On Confessional Life
Posted by John Ng on / 0 Comments
As a high act of worship, the congregants stand to recite the liturgy of confession. I too stand and mouth those generic words out loud: . . . we confess that we have been unfaithful . . . we have worshipped other gods . . . we have served our own self-interest. . . . Afterwards, the pastor offers an assurance of pardon from God, so we can enter worship. To ritualistically pray a collective confession is relatively easy, if not innocuous. But the Bible trains us to take confession seriously: I acknowledged my sin to you, and I did not cover my iniquity; I said, ‘I will confess my transgressions to the Lord. (Psalm 32) Augustine, a thousand years before Descartes’ “I think, therefore I am,” posits a greater apodictic existentialism: fallor ergo sum – I err, therefore I am. We take confession seriously because we take our sins seriously. A confessional life is a significant discipline of religious life because we humans all share a flawed nature.
In that flawed human nature, we are also trained to confess our sins before others. To cope with our infirmities and maladies, the Bible counsels: confess your sins to one another and pray for one another, that you may be healed. (James 5) In “Life Together,” Bonhoeffer concurs that a person without confessions is alone in his loneliness. But when a person confesses her sins before others, she enters her community’s healing forgiveness and acceptance. Our confessional life experiences the presence of God in the presence of others. Liturgical confession may be relatively easy, but a deliberate self-confession is excruciatingly not. Many things can go awry. How much to reveal and what to conceal, the balance between transparency and social propriety, that divide between emotive sensibility and discursive verbiage are nagging cautions. Besides, not everyone in the group has the sufficient maturity, empathy or humility to hear our confession. Some will disapprove, reject or criticize us, worst, counsel us. Yet, as vulnerable as self-confession is, there is no better way to a more meaningful one another. To truly experience life together, unctuous spirituality must give way to the vulnerability of self-confession. Living with others requires it. When with one another, to draw near, we confess: I have erred. . . I need help. . . I am wrong. . . I am sorry. . . I don’t know.
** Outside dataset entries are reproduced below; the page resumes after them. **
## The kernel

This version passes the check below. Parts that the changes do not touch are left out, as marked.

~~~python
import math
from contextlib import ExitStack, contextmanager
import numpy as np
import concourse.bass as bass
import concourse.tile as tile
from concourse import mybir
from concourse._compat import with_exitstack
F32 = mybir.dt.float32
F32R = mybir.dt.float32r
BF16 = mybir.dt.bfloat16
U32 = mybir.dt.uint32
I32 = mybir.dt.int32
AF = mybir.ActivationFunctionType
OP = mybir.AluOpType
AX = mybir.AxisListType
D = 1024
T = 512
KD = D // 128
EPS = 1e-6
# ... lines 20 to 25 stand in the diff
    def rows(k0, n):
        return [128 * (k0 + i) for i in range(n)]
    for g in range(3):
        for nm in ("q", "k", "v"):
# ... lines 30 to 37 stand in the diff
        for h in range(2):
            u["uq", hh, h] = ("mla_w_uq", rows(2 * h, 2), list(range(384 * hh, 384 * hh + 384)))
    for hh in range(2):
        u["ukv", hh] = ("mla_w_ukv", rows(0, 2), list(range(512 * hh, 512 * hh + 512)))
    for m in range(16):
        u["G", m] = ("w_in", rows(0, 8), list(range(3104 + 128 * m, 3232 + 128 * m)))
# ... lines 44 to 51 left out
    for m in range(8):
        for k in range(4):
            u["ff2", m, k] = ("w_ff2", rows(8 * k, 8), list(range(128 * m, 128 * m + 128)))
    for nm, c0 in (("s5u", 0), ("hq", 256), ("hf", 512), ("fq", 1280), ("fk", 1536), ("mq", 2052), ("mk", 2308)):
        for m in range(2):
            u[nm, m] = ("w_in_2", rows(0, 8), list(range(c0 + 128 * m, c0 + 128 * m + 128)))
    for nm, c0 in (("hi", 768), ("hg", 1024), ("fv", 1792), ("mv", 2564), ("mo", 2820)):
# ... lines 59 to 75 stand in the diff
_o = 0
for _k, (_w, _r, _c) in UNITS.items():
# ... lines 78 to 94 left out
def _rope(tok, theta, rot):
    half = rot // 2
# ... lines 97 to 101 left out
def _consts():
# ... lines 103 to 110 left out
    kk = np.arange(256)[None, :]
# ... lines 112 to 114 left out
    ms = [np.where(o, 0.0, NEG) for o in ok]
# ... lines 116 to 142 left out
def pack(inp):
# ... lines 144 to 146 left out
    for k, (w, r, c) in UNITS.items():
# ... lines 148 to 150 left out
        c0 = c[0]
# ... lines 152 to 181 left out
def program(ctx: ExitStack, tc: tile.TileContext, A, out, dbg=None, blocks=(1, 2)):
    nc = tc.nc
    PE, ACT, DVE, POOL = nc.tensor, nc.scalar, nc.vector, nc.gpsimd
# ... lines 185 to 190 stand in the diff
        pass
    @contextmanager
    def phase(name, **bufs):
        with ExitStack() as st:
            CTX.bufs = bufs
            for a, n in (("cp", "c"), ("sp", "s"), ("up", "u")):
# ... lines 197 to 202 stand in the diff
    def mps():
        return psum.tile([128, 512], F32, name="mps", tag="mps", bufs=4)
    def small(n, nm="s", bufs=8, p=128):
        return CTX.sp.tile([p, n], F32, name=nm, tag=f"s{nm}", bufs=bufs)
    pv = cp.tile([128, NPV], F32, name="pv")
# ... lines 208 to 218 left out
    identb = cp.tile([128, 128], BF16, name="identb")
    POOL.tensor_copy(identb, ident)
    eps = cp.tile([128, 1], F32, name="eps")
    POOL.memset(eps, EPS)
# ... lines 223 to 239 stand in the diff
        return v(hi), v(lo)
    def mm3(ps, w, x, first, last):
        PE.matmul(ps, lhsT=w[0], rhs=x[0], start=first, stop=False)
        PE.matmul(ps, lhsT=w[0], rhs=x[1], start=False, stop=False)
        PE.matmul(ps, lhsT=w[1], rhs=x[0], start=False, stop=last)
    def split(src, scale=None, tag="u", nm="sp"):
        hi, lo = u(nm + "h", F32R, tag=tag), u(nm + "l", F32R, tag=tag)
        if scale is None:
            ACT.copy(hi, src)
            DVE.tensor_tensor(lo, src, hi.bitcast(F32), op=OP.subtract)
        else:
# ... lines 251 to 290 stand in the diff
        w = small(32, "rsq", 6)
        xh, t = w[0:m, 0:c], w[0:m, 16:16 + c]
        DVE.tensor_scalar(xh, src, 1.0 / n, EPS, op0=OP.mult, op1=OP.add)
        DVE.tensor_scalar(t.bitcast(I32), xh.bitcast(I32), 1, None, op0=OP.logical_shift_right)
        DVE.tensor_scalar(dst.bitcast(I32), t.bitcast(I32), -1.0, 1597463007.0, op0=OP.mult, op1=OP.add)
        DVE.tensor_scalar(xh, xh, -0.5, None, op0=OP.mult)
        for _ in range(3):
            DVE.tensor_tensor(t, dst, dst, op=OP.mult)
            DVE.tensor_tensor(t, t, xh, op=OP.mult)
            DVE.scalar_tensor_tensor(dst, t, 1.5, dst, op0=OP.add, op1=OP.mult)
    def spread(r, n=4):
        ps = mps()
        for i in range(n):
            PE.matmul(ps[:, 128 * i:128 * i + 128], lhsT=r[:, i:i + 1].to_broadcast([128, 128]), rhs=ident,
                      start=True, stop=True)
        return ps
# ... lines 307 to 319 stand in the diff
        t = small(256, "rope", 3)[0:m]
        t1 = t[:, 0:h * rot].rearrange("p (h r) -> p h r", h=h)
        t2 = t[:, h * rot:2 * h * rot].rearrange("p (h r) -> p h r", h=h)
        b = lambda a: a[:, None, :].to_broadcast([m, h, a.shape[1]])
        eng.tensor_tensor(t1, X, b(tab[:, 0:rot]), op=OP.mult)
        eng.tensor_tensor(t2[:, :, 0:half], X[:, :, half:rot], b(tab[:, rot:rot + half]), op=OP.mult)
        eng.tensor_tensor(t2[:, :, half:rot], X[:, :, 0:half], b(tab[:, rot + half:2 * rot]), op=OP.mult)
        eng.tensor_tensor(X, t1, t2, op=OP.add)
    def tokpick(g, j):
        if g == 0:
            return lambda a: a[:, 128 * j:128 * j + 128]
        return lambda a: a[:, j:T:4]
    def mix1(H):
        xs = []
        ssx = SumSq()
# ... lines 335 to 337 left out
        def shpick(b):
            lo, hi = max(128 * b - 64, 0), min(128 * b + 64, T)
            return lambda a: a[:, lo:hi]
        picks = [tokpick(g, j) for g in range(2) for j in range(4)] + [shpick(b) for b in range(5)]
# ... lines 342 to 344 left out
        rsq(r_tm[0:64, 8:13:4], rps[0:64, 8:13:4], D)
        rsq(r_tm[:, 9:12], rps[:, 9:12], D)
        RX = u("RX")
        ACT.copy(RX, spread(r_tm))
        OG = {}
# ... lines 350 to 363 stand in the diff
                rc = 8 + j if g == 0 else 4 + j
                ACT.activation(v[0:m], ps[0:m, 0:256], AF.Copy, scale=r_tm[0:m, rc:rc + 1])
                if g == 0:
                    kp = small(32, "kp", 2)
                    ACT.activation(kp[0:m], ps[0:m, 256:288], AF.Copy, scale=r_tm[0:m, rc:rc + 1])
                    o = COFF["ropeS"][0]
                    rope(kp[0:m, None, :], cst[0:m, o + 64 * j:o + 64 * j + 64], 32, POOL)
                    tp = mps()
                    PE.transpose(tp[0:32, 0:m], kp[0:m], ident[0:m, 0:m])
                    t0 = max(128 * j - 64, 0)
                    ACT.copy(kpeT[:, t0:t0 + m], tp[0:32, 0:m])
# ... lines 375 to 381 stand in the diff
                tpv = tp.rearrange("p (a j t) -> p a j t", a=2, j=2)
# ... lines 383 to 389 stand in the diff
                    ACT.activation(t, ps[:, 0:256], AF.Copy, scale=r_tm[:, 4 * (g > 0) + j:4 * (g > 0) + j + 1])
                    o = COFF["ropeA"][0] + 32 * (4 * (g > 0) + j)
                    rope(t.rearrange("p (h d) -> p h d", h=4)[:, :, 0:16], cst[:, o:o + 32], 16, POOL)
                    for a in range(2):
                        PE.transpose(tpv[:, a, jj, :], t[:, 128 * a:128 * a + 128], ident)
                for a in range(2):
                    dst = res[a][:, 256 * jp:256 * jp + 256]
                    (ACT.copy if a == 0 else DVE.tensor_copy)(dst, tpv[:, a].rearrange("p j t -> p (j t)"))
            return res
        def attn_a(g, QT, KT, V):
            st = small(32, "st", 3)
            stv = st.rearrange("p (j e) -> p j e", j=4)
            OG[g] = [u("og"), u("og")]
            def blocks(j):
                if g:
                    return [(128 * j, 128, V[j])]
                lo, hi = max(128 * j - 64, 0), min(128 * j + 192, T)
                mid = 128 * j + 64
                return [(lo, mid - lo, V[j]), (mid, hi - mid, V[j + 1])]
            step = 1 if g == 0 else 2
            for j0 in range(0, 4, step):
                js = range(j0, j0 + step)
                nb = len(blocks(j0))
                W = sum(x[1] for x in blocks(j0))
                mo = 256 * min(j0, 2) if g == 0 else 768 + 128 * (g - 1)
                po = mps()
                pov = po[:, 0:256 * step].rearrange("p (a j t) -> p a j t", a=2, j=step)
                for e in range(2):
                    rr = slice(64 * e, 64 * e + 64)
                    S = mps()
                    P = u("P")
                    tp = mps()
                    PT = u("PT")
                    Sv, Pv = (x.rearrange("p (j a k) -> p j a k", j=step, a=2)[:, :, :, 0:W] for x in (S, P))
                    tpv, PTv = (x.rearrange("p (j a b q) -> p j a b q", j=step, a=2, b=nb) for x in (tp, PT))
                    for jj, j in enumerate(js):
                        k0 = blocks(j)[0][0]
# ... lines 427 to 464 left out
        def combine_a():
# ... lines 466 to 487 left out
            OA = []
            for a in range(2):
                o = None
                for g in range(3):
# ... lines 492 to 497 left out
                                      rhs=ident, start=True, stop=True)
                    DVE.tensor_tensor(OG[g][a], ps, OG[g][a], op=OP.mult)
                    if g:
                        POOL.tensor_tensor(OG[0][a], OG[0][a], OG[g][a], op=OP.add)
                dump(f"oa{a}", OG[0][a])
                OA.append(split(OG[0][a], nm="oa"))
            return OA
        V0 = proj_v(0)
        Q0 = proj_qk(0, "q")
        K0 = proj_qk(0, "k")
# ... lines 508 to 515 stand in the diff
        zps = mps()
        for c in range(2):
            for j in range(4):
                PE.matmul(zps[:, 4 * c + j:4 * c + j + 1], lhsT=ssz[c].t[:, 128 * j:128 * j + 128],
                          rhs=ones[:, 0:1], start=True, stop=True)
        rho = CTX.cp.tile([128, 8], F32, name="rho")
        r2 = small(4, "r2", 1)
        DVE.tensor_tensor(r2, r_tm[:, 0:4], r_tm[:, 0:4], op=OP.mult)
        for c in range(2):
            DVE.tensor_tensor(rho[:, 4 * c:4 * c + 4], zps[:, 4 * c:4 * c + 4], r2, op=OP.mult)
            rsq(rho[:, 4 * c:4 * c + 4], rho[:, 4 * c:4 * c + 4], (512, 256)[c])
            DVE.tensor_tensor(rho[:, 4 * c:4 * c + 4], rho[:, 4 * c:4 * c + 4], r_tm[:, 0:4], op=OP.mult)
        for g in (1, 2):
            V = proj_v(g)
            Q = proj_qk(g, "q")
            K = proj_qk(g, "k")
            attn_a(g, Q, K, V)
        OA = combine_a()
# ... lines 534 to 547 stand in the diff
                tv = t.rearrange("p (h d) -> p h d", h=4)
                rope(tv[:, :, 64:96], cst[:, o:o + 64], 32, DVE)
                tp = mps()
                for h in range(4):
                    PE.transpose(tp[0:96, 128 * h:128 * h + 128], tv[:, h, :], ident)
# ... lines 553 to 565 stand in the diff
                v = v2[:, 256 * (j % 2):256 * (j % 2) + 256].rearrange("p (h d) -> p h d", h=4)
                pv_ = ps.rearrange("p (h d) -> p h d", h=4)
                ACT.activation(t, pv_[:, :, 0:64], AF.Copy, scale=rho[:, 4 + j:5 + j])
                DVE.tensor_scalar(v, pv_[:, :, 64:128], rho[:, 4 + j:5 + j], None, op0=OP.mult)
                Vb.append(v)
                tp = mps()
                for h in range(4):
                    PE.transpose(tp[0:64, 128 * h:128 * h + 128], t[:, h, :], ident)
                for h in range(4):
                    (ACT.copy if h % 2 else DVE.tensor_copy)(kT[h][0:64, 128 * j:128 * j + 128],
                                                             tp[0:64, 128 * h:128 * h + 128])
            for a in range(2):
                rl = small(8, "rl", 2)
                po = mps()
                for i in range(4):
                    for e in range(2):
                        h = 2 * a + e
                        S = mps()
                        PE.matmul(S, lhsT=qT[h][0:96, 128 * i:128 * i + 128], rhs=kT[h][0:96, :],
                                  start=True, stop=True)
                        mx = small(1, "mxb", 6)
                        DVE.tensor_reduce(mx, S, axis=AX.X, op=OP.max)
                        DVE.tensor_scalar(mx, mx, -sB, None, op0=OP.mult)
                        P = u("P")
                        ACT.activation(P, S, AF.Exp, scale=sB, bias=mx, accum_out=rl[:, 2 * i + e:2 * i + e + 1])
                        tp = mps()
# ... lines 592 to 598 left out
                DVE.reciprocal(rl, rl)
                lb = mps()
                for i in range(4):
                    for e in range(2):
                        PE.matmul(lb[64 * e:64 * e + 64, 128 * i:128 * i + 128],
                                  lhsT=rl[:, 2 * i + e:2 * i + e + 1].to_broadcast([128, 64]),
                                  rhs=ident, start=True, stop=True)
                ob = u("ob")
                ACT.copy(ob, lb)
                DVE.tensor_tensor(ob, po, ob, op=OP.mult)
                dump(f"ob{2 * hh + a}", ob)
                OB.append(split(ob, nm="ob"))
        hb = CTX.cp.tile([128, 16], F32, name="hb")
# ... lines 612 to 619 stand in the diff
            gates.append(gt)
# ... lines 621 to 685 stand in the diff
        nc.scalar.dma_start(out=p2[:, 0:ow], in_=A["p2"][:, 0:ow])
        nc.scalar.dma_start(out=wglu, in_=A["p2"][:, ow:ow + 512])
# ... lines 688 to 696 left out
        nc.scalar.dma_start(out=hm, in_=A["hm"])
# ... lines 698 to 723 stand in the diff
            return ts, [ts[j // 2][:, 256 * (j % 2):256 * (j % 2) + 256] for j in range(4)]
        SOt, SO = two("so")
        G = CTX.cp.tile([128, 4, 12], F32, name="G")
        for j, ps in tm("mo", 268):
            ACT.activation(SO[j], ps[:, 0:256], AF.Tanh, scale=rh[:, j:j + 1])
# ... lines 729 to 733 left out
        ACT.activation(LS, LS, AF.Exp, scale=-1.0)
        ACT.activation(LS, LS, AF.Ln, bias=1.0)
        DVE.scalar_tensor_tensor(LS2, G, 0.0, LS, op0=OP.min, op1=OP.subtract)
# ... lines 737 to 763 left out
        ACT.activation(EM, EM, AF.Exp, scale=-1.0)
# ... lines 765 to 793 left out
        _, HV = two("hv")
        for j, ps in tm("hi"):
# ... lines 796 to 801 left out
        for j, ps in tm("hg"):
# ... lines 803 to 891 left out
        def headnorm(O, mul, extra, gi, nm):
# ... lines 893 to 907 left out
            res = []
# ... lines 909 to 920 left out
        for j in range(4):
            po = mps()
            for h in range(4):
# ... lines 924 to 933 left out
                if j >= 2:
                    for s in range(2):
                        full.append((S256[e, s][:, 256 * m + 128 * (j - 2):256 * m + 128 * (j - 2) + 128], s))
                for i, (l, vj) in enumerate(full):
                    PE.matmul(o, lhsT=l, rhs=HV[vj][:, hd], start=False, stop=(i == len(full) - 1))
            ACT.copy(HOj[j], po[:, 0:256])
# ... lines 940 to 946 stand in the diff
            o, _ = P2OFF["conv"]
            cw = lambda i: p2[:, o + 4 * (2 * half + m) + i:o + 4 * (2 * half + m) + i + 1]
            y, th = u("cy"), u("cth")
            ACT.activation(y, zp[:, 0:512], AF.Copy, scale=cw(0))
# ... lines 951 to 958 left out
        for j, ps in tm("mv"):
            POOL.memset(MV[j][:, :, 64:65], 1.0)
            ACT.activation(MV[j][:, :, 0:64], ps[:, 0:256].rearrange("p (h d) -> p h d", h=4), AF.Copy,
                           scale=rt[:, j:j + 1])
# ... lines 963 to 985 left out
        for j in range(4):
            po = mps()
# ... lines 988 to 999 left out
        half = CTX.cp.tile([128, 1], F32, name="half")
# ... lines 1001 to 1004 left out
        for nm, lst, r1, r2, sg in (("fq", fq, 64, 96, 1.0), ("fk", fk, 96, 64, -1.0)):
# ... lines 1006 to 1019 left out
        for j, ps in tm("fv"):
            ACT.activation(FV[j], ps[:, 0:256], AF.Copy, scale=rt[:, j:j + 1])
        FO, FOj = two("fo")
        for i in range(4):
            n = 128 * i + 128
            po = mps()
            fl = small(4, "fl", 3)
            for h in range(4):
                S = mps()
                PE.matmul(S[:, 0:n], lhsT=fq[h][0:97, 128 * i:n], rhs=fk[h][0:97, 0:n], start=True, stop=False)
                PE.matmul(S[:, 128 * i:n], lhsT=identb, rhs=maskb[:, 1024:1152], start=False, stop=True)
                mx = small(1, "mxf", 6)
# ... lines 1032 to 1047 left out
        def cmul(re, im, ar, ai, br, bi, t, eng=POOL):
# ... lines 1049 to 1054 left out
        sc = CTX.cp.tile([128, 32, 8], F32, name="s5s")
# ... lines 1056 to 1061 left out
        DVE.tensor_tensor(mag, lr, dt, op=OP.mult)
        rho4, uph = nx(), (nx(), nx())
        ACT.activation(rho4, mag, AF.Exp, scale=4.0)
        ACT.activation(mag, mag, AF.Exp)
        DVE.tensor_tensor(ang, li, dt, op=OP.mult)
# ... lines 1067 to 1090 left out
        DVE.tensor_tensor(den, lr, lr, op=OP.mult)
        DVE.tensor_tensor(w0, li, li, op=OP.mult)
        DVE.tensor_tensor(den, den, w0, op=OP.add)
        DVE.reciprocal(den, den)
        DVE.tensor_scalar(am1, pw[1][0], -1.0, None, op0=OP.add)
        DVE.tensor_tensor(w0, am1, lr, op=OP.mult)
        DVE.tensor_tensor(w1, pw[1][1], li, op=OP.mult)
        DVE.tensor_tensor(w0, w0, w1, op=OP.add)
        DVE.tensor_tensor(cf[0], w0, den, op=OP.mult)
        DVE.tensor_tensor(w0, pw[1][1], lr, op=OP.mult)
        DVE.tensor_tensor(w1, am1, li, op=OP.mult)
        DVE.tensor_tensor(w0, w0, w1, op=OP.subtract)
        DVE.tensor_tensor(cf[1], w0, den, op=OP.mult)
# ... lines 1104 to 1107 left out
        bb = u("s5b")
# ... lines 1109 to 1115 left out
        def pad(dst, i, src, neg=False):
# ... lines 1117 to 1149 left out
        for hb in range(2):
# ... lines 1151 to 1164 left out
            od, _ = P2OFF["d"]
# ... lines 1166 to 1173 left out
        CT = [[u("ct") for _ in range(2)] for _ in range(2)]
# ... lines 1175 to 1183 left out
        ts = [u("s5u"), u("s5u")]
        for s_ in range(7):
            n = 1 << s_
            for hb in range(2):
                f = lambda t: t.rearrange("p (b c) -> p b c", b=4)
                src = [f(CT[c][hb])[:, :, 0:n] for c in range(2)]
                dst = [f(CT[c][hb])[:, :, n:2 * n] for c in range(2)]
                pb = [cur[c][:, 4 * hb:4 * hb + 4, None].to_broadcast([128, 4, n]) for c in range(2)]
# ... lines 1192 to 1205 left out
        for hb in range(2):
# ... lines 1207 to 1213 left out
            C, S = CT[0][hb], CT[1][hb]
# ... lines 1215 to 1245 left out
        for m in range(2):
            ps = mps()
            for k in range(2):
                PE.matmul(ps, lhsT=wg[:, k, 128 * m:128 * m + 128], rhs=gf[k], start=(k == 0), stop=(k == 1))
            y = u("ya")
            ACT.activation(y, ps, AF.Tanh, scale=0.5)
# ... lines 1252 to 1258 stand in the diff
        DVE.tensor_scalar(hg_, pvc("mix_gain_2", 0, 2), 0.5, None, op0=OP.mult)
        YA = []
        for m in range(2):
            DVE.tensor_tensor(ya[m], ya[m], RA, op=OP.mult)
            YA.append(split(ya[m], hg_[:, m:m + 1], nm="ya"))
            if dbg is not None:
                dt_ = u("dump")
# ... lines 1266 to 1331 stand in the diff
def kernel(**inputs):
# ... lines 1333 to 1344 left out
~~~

Self-confessional before others is difficult. We prefer an easier form of confession. I call it our other-confessional. (Words like gossip, insinuation, criticism, rumor, ridicule make good synonyms) Unlike self-confessional, other-confessional is mindlessly intuitive, weirdly enjoyable, and fraudulently self-validating. Perhaps that is why we all have been there and done that. When with others we tendentiously relish out loud others’ sins. Masked behind disingenuous guises, we confess others’ annoying personality traits, stupid life choices, unhealthful behaviors, inadequate sociability, broken relationships, embarrassing malfeasance and dark secrets. To this deformed confessional life, Jesus draws a ludicrous image of a silly man who walks around with a large log protruding out of his eye, all the while calling a critical attention to a small speck in someone else’s eye. Fool, Jesus scolds, first, deal with your debilitating large log, then perhaps you will see more clearly others’ needs. (Luke 6)
Before God and in community, a confessional life is a grace-filled work of spiritual formation. It is a social holiness that completes our belonging with others. Other-confessional egregiously aggrieves others and shoves them away. It is always counter-communal. Self-confessional draws us closer to one another, and to God. The last bastion of self-righteousness, self-deception and self-validation is despoiled by self-confession. It agrees with others – I err, therefore I am.